Re: DWSTRING revisited (New version)

Post by srvaldez »

thanks Josep Roca 👍
adeyblue
Posts: 350
Joined: Nov 07, 2019 20:08

Re: DWSTRING revisited (New version)

Post by adeyblue »

Josep Roca wrote: Mar 17, 2025 0:03

Code: Select all

PRIVATE FUNCTION DWSTRING.Add (BYREF ansiStr AS STRING, BYVAL nCodePage AS UINT = 0) AS BOOLEAN
   DWSTRING_DP("DWSTRING Add - STRING")
   IF .LEN(ansiStr) = 0 THEN RETURN FALSE
   ' // Create the wide string from the incoming ansi string
   DIM dwLen AS UINT, pbuffer AS ANY PTR
   IF nCodePage = CP_UTF8 THEN
      dwLen = MultiByteToWideChar(CP_UTF8, 0, STRPTR(ansiStr), .LEN(ansiStr), NULL, 0)
      IF dwLen = 0 THEN RETURN FALSE
      dwLen *= 2
      pbuffer = Allocate(dwLen)
      dwLen = MultiByteToWideChar(CP_UTF8, 0, STRPTR(ansiStr), .LEN(ansiStr), pbuffer, dwLen)
      IF dwLen = 0 THEN RETURN FALSE
   ELSE
      dwLen = .LEN(ansiStr)
      dwLen *= 2
      pbuffer = Allocate(dwLen)
      dwLen = MultiByteToWideChar(nCodePage, MB_PRECOMPOSED, STRPTR(ansiStr), .LEN(ansiStr), pbuffer, dwLen)
      IF dwLen = 0 THEN RETURN FALSE
   END IF
   ' // Copy the string into the buffer
   DIM bRes AS BOOLEAN = this.AppendBuffer(pbuffer, dwLen)
   Deallocate(pbuffer)
   RETURN bRes
END FUNCTION
If MultiByteToWideChar does fail, the allocate memory is leaked.
The MultiByteToWideChars with a second buffer size are incorrect too.
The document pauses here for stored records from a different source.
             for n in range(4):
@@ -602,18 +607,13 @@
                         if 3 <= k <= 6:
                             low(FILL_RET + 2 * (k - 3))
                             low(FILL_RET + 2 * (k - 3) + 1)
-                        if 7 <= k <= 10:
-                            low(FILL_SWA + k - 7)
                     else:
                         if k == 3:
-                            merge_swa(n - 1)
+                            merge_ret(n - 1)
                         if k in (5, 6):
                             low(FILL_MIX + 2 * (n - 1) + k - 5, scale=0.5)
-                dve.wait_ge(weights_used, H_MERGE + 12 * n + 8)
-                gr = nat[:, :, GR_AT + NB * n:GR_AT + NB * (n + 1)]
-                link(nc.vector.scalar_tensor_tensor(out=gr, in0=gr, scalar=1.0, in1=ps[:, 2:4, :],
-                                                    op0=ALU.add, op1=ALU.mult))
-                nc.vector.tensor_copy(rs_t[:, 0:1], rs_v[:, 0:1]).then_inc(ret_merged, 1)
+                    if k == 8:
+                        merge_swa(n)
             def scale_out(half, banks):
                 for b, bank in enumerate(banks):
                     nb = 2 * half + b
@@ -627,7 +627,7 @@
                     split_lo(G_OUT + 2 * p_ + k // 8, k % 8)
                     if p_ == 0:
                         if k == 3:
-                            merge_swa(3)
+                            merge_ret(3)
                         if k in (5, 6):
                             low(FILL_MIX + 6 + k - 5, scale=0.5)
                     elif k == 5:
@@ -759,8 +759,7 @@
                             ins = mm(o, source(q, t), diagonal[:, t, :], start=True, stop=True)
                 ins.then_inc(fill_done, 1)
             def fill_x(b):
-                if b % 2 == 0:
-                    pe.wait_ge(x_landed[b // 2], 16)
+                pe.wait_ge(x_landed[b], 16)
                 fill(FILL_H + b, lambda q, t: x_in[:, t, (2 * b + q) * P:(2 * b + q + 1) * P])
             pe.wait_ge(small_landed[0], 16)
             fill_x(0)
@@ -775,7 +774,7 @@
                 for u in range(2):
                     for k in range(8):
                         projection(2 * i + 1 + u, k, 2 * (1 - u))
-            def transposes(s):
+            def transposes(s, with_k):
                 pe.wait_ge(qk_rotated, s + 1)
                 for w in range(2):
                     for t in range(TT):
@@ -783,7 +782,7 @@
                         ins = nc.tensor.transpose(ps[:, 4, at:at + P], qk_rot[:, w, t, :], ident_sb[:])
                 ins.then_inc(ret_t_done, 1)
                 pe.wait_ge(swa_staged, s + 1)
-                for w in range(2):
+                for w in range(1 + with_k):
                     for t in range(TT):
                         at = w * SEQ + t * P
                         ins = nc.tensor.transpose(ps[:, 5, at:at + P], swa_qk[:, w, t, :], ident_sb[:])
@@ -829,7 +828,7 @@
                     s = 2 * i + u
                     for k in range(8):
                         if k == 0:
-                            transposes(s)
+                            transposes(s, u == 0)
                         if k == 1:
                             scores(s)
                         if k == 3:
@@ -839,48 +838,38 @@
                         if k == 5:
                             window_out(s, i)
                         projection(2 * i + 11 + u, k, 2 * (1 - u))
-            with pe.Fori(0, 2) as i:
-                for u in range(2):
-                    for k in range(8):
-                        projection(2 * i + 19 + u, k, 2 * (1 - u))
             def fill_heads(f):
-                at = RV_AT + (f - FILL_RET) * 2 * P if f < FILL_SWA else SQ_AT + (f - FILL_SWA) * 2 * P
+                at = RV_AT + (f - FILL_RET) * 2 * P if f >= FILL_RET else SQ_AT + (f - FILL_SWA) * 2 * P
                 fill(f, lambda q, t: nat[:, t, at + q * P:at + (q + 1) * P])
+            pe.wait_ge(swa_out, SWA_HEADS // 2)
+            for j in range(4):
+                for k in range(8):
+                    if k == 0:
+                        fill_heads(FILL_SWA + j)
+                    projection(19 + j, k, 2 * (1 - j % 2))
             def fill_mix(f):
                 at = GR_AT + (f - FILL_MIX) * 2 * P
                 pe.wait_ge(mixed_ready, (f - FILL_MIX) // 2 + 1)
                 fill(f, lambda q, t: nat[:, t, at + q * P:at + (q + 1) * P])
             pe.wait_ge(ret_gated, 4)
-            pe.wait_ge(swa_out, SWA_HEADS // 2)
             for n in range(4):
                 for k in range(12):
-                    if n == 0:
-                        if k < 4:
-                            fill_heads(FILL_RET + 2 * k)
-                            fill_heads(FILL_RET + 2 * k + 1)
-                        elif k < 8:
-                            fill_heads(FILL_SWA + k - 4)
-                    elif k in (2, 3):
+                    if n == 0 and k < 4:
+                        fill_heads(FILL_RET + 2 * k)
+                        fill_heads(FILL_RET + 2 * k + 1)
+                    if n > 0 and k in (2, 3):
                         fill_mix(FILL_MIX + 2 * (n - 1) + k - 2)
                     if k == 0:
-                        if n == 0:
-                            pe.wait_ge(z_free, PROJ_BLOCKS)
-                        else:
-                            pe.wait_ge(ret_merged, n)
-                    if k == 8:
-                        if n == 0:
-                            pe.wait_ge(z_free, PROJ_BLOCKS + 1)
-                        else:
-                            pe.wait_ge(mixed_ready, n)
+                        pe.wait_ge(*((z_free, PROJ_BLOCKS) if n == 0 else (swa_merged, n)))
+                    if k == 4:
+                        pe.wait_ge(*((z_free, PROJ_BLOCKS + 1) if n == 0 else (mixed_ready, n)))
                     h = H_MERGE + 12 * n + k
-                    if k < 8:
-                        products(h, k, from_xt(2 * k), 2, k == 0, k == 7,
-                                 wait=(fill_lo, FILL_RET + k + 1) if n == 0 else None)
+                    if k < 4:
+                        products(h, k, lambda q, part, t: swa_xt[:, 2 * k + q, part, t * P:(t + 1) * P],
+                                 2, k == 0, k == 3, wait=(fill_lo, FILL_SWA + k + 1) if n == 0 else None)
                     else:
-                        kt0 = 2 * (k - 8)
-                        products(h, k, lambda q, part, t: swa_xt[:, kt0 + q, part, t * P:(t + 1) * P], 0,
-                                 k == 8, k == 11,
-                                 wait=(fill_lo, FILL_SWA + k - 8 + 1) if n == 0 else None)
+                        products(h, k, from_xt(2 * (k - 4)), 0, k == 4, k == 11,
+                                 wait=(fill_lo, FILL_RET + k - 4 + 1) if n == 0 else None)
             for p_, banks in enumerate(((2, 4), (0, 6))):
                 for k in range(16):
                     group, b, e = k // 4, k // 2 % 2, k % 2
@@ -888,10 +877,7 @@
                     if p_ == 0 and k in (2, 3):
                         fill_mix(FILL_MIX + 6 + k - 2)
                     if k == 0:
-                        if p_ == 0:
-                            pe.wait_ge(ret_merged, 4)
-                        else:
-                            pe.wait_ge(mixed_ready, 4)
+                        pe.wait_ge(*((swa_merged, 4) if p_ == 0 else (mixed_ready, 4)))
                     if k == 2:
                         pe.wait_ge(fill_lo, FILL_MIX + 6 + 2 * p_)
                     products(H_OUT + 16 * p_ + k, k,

Both size parameters are character lengths, not byte lengths.
Josep Roca
Posts: 603
Joined: Sep 27, 2016 18:20
Location: Valencia, Spain

Re: DWSTRING revisited (New version)

Post by Josep Roca »

Thanks very much. I have updated the original post with...

Code: Select all

' ========================================================================================
PRIVATE FUNCTION DWSTRING.Add (BYREF ansiStr AS STRING, BYVAL nCodePage AS UINT = 0) AS BOOLEAN
   DWSTRING_DP("DWSTRING Add - STRING")
   IF .LEN(ansiStr) = 0 THEN RETURN FALSE
   ' // Create the wide string from the incoming ansi string
   DIM dwLen AS UINT, pbuffer AS ANY PTR
   DIM bRes AS BOOLEAN = TRUE   ' // assume success for now
   IF nCodePage = CP_UTF8 THEN
      dwLen = MultiByteToWideChar(CP_UTF8, 0, STRPTR(ansiStr), .LEN(ansiStr), NULL, 0)
      IF dwLen = 0 THEN RETURN FALSE
      dwLen *= 2
      pbuffer = Allocate(dwLen)
      dwLen = MultiByteToWideChar(CP_UTF8, 0, STRPTR(ansiStr), .LEN(ansiStr), pbuffer, dwLen)
      IF dwLen = 0 THEN bRes = FALSE
   ELSE
      dwLen = MultiByteToWideChar(nCodePage, MB_PRECOMPOSED, STRPTR(ansiStr), .LEN(ansiStr), pbuffer, dwLen)
      IF dwLen = 0 THEN RETURN FALSE
      dwLen *= 2
      pbuffer = Allocate(dwLen)
      dwLen = MultiByteToWideChar(nCodePage, MB_PRECOMPOSED, STRPTR(ansiStr), .LEN(ansiStr), pbuffer, dwLen)
      IF dwLen = 0 THEN bRes = FALSE
   END IF
   IF bRes = FALSE THEN
      IF pBuffer THEN Deallocate(pbuffer)
      RETURN bRes
   END IF
   ' // Copy the string into the buffer
   IF pbuffer THEN
      ' Copy the string into the buffer and update the length
      bRes = this.AppendBuffer(pbuffer, dwLen)
      ' // Deallocate the buffer
      IF pBuffer THEN Deallocate(pbuffer)
   END IF
   RETURN bRes
END FUNCTION
' ========================================================================================
It was the only method that I had no tested thoroughly because I never use UTF-8.
Josep Roca
Posts: 603
Joined: Sep 27, 2016 18:20
Location: Valencia, Spain

Re: DWSTRING revisited (New version)

Post by Josep Roca »

Added the global operator LEN. Since DWSTRING carries its length with it, we don't need to use the intrinsic FreeBasic LEN operator, that is slower because it will retrieve the length searching for a double null.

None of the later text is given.